In 3rd grade my parents started the orthodontic treatment on my very unfortunate un-straight teeth.
Not sure how normal braces treatment is handled nowadays but back in the early 90s orthodontists liked to do a pre-braces procedure by putting a metal torture chamber on the roof of your mouth connecting 2 of your upper opposite molars.  It even had a secret key!  And every day you got to put the little key into the little keyhole and turn it 3 times to make magic happen.  I've never come across anyone who had issues with this other than pain, but my new mouth contraption didn't allow me to swallow.  I'm not just talking food here.  I mean I couldn't even keep my saliva down.  I. Could. Not. Physically. Swallow.  For two whole days (in school mind you) I had to quietly excuse myself every few minutes so I could go to the bathroom and spit out my spit.  I was holding saliva in my cheeks like chipmunks store their nuts and it was very painful for my face.  My mom wrote a note to my teacher because I couldn't ask to go to the bathroom every 5 minutes nor could I answer any questions without a thick stream of drool pouring down my chin.  At recess I walked with my girlfriends but could not join in the conversations except for maybe the first minute after each spit session into the grass beside us.  And let me specify here, I'm using the verb "spit" very loosely here.  I can't spit like a guy, so for me "to spit" means I open my mouth to let the waterfall proceed and then use the back of my hand to wipe up that last strand of saliva that hangs from my lips.  For two days I did not eat one piece of food or drink one sip of water.  I remember one of the days my mom came to school at lunch time with McDonald's.  While my class went to the lunch room me and my mom stayed in the classroom and I tried my hardest to get even one quarter of a french fry down my throat.  If I recall correctly it got stuck on top of the torture box.  I don't know what was so different about that thing that prevented me from swallowing when everyone else I knew who had one was fine, but after day 2 of involuntary anorexia my mom got the orthodontist to come into his office late at night and put a stop to the madness.  When I got home my dad made me a chocolate milkshake and I'm sure I scarfed down a ton of other unhealthy food because we all felt that I deserved to eat like a fat kid that night.  The second that thing came off was one of my biggest relief moments of my life.  I dare you to go 48 hours without swallowing.

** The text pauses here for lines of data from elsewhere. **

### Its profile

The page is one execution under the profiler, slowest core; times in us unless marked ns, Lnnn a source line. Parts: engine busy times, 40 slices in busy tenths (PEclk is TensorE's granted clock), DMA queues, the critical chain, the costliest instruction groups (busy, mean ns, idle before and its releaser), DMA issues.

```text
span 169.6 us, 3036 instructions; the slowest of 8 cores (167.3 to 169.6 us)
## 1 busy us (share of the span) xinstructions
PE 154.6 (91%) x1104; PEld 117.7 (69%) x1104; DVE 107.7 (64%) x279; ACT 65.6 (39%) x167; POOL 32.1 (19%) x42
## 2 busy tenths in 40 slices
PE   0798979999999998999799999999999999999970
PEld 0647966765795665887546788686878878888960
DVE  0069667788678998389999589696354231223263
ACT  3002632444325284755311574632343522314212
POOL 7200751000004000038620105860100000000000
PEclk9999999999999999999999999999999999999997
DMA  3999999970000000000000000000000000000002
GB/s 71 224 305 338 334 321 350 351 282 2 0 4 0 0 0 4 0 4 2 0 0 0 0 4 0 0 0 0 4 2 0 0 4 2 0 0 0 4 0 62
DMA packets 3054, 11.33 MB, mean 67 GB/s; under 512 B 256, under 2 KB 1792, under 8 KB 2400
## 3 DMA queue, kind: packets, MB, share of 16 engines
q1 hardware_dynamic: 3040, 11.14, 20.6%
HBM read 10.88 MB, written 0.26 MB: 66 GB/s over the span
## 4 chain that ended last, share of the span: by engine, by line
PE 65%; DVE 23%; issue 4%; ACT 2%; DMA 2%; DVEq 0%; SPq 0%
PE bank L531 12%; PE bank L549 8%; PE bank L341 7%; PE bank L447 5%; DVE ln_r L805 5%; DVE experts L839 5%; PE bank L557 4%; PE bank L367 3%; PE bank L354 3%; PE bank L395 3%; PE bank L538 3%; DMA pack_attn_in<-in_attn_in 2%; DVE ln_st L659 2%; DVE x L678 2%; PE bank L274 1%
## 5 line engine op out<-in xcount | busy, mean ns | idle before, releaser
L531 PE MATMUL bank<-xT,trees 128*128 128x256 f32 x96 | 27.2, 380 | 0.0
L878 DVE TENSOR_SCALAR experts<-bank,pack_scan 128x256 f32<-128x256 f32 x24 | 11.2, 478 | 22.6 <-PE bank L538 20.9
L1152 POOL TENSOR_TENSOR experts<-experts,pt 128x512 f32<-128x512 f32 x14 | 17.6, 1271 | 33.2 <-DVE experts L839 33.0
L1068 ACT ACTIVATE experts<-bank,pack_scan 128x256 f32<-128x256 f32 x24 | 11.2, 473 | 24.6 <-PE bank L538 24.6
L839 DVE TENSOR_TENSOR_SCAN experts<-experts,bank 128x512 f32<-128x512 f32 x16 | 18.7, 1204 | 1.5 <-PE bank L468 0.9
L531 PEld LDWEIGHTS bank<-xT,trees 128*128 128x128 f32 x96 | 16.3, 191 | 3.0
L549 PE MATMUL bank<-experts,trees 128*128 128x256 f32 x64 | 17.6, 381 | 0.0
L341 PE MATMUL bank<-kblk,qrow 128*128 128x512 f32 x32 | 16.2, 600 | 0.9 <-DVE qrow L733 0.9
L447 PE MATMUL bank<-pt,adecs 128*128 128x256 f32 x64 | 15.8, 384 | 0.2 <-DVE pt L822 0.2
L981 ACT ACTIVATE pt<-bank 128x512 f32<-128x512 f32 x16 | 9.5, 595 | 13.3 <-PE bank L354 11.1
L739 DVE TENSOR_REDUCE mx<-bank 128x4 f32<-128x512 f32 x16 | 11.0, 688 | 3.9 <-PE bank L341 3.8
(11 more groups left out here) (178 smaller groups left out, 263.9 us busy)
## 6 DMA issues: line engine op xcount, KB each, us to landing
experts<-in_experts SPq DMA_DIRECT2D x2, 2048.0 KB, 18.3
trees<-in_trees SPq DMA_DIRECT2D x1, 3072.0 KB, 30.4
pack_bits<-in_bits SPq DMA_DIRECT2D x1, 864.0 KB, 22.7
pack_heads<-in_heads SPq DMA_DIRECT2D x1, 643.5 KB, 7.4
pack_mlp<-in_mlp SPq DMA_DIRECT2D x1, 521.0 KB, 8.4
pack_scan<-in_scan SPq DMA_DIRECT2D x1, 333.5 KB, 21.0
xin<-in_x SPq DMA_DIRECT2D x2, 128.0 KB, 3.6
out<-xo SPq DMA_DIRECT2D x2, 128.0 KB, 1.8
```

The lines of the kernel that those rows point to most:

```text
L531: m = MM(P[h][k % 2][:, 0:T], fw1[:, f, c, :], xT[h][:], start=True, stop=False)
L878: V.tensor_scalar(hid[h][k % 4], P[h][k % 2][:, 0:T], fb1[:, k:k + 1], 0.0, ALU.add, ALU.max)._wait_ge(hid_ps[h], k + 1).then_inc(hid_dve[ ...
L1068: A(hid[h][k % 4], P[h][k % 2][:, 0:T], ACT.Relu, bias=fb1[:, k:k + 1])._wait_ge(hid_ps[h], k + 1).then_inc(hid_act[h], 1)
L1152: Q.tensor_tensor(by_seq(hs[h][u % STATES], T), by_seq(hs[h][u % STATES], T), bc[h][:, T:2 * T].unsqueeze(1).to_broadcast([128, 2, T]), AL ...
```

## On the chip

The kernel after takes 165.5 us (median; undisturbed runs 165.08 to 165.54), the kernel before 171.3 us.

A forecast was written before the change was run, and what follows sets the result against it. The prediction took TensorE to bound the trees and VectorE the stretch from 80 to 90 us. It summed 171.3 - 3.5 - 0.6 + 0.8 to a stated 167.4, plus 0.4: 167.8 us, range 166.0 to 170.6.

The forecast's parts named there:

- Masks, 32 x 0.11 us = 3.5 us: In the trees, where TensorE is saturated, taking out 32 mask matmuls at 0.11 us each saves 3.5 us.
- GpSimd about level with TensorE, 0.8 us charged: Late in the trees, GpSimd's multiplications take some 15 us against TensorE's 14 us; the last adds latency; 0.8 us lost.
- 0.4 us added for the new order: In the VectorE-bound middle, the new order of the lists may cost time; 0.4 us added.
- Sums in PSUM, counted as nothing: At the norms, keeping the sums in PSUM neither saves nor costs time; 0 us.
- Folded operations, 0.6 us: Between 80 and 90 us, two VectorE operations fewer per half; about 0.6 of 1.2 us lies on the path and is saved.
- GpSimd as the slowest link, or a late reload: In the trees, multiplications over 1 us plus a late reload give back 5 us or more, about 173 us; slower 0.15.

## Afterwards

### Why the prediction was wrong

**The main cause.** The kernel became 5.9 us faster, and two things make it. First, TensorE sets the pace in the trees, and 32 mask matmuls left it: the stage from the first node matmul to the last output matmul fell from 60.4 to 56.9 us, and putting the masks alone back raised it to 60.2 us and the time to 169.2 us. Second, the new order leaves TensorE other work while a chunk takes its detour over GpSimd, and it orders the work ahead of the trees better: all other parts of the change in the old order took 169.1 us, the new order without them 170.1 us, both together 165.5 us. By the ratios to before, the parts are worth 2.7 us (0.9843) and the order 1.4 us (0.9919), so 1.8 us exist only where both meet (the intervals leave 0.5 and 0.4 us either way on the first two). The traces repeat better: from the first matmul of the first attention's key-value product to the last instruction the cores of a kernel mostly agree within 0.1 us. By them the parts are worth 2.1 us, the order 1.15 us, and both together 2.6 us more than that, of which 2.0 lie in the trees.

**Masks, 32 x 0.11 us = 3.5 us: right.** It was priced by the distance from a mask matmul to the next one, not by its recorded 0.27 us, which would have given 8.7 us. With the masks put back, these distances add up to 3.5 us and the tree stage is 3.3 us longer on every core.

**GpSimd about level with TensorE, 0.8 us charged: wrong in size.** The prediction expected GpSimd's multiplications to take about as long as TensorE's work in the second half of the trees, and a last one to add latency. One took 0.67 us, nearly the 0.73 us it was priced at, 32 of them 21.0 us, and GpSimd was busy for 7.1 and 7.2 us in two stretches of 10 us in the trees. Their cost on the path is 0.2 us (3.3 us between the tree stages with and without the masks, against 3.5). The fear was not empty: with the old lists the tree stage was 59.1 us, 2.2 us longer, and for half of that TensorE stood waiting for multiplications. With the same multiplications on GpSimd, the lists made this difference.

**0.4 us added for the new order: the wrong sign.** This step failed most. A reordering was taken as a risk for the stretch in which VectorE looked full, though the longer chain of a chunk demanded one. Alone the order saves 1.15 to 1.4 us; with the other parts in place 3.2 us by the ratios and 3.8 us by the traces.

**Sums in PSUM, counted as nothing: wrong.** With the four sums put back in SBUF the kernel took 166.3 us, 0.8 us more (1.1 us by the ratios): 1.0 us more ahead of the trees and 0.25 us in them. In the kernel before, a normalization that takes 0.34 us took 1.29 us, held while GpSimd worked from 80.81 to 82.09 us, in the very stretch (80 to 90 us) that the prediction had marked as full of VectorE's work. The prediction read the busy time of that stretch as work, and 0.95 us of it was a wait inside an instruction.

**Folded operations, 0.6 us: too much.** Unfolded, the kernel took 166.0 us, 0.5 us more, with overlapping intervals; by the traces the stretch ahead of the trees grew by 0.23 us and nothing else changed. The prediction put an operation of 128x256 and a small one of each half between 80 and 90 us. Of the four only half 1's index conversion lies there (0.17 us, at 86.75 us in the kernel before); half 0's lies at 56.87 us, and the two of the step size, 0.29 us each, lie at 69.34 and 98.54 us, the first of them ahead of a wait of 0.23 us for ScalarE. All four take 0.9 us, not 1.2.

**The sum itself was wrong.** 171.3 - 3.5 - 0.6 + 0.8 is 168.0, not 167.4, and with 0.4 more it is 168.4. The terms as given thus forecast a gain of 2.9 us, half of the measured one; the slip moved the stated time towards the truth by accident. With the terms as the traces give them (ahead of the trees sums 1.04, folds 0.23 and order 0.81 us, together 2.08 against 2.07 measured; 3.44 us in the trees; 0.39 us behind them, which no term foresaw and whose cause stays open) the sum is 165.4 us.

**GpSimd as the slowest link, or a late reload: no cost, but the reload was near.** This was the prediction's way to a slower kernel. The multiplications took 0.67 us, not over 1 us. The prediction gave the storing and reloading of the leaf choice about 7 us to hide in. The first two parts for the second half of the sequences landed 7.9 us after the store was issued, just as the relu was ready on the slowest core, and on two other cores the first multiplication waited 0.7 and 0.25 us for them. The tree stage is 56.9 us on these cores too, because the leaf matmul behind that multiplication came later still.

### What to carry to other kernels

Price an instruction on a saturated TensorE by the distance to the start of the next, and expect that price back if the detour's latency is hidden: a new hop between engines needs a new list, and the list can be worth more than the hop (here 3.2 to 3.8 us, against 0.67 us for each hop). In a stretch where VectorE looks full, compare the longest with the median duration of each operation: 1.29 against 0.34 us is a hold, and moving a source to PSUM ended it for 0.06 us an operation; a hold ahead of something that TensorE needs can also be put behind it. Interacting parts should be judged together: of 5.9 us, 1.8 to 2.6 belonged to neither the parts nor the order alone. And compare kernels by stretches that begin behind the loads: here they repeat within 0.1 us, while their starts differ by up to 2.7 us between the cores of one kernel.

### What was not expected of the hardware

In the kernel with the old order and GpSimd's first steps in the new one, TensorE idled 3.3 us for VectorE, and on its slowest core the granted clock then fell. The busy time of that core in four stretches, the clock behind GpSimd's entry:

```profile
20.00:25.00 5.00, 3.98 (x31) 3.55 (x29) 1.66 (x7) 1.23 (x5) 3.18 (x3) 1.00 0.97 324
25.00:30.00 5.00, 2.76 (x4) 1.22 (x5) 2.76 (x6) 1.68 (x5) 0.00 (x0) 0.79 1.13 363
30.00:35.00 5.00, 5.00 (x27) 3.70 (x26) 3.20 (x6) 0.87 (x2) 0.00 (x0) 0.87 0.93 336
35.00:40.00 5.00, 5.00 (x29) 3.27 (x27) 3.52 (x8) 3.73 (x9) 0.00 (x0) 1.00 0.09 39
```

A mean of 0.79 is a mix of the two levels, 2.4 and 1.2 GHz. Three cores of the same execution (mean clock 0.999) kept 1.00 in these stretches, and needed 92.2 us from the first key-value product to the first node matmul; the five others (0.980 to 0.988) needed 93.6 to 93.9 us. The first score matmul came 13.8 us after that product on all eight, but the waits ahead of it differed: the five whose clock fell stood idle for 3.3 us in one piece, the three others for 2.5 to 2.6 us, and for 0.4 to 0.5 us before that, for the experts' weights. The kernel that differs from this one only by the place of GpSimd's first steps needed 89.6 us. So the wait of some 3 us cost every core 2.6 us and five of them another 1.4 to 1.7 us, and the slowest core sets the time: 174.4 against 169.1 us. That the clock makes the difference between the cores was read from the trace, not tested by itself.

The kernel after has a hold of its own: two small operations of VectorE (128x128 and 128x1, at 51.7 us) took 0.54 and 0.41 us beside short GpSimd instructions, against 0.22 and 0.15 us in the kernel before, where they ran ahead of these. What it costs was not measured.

We proceeded on with the braces resulting in a 5 1/2 year run of metal rainbow mouth, choosing bands that reflected the upcoming holiday or picking the color the cool girl recently changed hers to.  If you had braces you had to make a fashion statement out of them.  I was fortunate that I never needed a head gear, however I did get to wear those rubber bands that connected from little metal hangers from the top front to the back bottom.  And anyone who ever had those knew how dangerous a yawn could be.  Every time a yawn ensued those rubber bands sling-shotted out like a bullet!  I don't think I ever saw where any of them landed but I don't recall anyone shouting "ow" and turning around with a mean look.  Luckily I mostly yawned in class while looking at the backs of heads, not while I was face to face where I could have poked an eye out.  Now that I'm recalling this I realize how little I covered my mouth while yawning.  I do know that these rubber bands still exist and are used today so if you ever see someone with them, take cover.

The one good thing about getting braces so young is that even if you have them for 5 1/2 years, they come off shortly after high school starts.  I got mine removed 1st semester of freshman year and I was so happy to be free of mouth jewelry that I boycotted my retainers.  Of course years later in my adult life I would regret this.

Fast forward to age 31 and my bottom teeth had been crossed for years due to over-crowding.  That's what happens when you have big horse teeth and a small mouth like me.  Seeing a Groupon for $2000 off from "the top Invisalign provider in Alabama and in the top 1% of all orthodontists worldwide" (according to his website) I jumped on it knowing we could pay for it with the money we allotted in our health savings account.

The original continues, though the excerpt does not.